Starbucks Corp. (NASDAQ: SBUX) this week reported financial results for its 13-week fiscal first quarter, ended Dec. 27, 2020. Starbucks noted that GAAP results in fiscal 2021 and fiscal 2020 include items that are excluded from non-GAAP results. Go here to refer to the reconciliation of GAAP measures to non-GAAP measures.

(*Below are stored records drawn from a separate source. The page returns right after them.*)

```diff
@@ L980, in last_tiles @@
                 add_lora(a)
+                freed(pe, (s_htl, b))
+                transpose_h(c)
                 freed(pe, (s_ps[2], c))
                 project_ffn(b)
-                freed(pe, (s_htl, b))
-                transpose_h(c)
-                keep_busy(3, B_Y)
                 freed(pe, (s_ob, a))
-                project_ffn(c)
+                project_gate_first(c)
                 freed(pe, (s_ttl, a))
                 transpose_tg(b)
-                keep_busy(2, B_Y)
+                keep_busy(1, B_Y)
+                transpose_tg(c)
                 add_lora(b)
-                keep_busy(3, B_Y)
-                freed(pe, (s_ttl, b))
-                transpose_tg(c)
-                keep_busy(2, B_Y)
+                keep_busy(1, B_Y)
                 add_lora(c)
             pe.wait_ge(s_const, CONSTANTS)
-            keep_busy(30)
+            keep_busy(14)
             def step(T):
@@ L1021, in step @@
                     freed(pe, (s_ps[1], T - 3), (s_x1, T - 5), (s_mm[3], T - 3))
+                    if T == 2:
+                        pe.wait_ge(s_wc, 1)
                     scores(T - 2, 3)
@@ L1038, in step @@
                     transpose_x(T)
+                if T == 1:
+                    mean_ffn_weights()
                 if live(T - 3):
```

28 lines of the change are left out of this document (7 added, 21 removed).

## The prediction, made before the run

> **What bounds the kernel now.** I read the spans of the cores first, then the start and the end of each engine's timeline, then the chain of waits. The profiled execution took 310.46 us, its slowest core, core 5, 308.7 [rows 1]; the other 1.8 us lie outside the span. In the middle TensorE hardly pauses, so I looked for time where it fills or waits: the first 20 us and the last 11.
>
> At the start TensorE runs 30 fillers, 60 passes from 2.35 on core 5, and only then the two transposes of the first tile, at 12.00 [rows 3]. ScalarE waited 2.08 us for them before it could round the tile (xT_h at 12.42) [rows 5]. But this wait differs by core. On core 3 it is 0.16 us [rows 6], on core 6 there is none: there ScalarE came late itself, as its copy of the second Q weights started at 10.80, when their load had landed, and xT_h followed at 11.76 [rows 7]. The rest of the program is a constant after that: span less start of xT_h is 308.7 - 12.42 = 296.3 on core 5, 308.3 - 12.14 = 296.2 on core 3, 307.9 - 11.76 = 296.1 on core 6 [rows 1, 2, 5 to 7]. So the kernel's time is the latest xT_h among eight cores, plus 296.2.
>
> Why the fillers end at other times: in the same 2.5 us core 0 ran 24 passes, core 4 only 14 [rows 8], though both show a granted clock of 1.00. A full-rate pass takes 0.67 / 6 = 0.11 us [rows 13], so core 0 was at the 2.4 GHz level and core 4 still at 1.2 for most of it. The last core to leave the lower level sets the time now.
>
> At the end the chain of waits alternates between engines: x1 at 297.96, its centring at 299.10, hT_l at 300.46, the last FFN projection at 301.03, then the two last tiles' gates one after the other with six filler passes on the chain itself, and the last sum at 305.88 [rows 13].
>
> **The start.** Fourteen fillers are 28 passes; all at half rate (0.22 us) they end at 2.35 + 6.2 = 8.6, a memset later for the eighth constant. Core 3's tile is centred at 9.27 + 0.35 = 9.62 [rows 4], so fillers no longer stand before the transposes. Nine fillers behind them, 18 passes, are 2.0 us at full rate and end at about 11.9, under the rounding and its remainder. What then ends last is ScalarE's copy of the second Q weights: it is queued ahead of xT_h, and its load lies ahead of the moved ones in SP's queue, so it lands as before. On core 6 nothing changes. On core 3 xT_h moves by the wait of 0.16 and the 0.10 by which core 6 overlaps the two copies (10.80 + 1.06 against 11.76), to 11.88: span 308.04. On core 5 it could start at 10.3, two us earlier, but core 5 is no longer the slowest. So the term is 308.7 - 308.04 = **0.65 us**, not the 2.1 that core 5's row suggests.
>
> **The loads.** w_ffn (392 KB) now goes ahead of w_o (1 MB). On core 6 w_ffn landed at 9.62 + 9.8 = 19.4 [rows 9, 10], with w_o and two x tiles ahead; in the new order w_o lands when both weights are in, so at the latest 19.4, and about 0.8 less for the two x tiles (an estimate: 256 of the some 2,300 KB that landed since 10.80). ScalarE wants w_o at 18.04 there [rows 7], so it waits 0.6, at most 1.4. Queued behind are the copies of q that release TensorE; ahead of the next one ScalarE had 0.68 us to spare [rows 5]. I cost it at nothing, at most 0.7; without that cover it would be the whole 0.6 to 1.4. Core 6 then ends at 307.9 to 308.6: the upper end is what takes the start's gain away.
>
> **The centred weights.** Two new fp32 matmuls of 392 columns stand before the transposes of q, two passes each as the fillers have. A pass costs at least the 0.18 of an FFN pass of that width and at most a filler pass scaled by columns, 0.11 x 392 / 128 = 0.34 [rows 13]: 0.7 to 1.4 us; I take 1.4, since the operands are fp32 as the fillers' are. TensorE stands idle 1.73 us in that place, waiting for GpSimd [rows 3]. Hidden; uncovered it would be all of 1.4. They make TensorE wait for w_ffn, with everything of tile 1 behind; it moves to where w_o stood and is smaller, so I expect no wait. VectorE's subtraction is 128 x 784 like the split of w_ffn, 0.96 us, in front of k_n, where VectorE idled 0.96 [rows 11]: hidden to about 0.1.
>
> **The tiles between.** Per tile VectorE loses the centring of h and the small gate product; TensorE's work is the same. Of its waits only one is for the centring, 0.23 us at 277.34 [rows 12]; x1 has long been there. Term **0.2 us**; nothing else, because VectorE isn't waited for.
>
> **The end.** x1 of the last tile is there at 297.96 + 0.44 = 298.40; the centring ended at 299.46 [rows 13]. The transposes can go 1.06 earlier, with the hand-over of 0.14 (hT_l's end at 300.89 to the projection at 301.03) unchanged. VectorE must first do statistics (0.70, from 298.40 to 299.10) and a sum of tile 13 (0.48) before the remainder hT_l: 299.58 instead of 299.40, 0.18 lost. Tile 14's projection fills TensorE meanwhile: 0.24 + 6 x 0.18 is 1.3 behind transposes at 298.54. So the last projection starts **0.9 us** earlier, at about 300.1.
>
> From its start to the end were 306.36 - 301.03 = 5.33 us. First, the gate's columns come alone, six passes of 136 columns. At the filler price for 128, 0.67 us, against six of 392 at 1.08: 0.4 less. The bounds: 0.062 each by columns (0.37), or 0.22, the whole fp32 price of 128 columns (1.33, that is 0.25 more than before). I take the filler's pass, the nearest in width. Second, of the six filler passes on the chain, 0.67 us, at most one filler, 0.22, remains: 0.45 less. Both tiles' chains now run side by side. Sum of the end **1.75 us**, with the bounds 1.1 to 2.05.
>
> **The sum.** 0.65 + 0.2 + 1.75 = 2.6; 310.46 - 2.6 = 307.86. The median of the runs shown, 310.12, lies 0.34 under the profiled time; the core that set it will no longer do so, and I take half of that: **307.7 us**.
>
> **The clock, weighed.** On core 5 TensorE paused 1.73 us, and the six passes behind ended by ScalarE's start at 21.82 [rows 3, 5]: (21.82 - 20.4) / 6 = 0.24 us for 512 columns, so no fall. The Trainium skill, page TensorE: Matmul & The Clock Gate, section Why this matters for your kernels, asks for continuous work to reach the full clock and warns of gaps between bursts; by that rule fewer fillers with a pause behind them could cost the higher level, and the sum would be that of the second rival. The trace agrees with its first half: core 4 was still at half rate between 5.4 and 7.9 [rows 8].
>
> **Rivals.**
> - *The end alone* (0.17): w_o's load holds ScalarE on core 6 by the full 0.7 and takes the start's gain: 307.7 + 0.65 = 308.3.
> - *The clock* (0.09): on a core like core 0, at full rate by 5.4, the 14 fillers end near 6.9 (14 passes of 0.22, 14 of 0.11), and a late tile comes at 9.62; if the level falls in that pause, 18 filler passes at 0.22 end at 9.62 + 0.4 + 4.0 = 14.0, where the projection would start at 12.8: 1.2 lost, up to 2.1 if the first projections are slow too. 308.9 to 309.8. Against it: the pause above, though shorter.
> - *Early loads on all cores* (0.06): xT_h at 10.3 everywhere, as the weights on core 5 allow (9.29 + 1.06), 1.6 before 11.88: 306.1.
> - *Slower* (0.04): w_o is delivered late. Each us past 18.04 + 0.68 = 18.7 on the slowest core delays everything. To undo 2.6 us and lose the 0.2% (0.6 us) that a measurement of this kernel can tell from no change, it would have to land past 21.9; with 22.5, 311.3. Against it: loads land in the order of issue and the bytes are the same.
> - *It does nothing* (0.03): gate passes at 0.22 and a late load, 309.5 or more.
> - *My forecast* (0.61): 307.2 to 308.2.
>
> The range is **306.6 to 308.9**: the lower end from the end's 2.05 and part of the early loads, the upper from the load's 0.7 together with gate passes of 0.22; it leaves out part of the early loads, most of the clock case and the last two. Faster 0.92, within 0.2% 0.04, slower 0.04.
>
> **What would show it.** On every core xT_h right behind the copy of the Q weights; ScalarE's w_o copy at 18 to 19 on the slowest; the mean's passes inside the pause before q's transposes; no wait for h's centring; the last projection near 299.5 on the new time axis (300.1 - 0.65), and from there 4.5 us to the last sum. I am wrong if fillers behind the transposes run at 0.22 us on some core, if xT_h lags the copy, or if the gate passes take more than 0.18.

Starbucks reported quarterly earnings of $0.61 a share, beating the estimates of $0.55 a share, compared with earnings of $0.79 per share a year ago. The company’s quarterly report represents an earnings surprise of 10.91%. A quarter ago, it was expected that Starbucks would post earnings of $0.33 a share when it really generated earnings of $0.51, unexpectedly delivering 54.55%.
“Our results demonstrate the continued strength and relevance of our brand, the effectiveness of the actions we’ve taken to adapt to changes in consumer behavior and the steadfast commitment of our green apron partners to serve our customers and communities,” said president and chief executive Kevin Johnson. “We remain optimistic about our robust operating outlook for fiscal 2021, as well as our ability to unlock the full potential of Starbucks to create value for our stakeholders.”
Q1 Fiscal 2021 Highlights
» Global comparable store sales declined 5%, driven by a 19% decrease in comparable transactions, partially offset by a 17% increase in average ticket.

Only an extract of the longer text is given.